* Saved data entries

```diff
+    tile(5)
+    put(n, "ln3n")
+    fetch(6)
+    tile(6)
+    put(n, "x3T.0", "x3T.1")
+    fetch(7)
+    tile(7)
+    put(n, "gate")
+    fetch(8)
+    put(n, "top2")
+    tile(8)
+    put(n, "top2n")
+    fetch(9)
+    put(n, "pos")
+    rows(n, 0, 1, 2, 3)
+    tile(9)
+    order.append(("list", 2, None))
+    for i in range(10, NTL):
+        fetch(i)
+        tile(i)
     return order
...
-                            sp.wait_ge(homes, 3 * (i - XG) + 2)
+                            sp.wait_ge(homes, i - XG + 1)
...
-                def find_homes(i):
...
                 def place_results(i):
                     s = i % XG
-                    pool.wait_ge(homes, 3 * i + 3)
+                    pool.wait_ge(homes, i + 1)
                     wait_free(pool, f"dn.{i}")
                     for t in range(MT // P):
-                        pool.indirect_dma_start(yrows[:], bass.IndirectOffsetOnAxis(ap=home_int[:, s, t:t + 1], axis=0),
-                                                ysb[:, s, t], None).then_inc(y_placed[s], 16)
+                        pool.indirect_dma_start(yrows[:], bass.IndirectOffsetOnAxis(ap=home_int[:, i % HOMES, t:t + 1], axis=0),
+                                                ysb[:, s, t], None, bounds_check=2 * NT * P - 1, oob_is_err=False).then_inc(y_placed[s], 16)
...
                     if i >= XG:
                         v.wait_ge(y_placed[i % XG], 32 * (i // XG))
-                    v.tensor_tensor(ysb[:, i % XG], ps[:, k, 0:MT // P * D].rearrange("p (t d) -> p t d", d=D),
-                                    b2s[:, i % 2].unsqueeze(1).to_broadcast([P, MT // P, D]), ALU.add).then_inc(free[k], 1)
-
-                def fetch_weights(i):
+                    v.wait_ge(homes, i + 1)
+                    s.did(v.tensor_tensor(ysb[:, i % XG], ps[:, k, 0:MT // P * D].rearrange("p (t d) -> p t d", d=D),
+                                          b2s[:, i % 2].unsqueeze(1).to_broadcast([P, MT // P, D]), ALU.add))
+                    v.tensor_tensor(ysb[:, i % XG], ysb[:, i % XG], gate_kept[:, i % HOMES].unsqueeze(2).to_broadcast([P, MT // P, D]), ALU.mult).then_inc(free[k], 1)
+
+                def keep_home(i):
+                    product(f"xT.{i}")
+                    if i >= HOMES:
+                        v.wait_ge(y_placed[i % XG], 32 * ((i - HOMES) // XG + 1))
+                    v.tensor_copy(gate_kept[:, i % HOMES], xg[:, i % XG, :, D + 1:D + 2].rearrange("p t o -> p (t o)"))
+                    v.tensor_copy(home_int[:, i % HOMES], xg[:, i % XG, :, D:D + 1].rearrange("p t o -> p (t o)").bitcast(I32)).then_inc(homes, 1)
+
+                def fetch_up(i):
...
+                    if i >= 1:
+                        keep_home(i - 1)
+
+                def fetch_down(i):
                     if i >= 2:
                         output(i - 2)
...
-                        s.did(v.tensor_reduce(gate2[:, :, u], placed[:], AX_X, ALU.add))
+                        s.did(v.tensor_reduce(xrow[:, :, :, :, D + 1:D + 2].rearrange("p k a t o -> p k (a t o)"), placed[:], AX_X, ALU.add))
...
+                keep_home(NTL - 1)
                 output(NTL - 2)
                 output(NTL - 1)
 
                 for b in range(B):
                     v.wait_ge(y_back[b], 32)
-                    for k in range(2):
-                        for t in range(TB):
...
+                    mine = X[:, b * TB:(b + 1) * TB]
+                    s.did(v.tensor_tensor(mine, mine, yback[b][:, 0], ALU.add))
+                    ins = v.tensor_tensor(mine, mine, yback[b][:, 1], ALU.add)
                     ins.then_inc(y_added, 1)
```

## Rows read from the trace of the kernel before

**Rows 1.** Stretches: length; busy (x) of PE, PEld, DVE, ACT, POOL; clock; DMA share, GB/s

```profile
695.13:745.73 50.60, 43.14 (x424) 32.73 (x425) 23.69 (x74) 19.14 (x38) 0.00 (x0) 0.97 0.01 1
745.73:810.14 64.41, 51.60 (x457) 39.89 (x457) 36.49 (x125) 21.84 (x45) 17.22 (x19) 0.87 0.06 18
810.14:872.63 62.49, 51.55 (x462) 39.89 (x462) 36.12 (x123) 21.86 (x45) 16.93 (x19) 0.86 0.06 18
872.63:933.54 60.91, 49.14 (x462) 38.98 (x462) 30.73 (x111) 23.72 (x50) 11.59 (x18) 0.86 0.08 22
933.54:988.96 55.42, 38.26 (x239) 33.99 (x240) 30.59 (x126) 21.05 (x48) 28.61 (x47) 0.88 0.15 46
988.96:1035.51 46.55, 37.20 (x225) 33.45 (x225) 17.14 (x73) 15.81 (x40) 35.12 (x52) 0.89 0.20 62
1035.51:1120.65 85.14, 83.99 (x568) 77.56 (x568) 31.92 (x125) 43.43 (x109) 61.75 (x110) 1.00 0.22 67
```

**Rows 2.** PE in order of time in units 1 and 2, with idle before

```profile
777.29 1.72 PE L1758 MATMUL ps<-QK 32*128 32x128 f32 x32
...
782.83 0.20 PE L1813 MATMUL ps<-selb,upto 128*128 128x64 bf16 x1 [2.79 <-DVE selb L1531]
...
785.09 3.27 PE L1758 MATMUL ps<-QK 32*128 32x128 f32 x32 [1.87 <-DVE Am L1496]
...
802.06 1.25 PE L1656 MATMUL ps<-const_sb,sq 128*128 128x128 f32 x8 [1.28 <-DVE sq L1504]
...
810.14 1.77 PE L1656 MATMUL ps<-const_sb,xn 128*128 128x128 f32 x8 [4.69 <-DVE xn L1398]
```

* What the task requires
Among the lines above, find those carrying the word "rearrange" and copy them out.

* Written solution
-                    v.tensor_tensor(ysb[:, i % XG], ps[:, k, 0:MT // P * D].rearrange("p (t d) -> p t d", d=D),
+                    s.did(v.tensor_tensor(ysb[:, i % XG], ps[:, k, 0:MT // P * D].rearrange("p (t d) -> p t d", d=D),
+                    v.tensor_copy(gate_kept[:, i % HOMES], xg[:, i % XG, :, D + 1:D + 2].rearrange("p t o -> p (t o)"))
+                    v.tensor_copy(home_int[:, i % HOMES], xg[:, i % XG, :, D:D + 1].rearrange("p t o -> p (t o)").bitcast(I32)).then_inc(homes, 1)
+                        s.did(v.tensor_reduce(xrow[:, :, :, :, D + 1:D + 2].rearrange("p k a t o -> p k (a t o)"), placed[:], AX_X, ALU.add))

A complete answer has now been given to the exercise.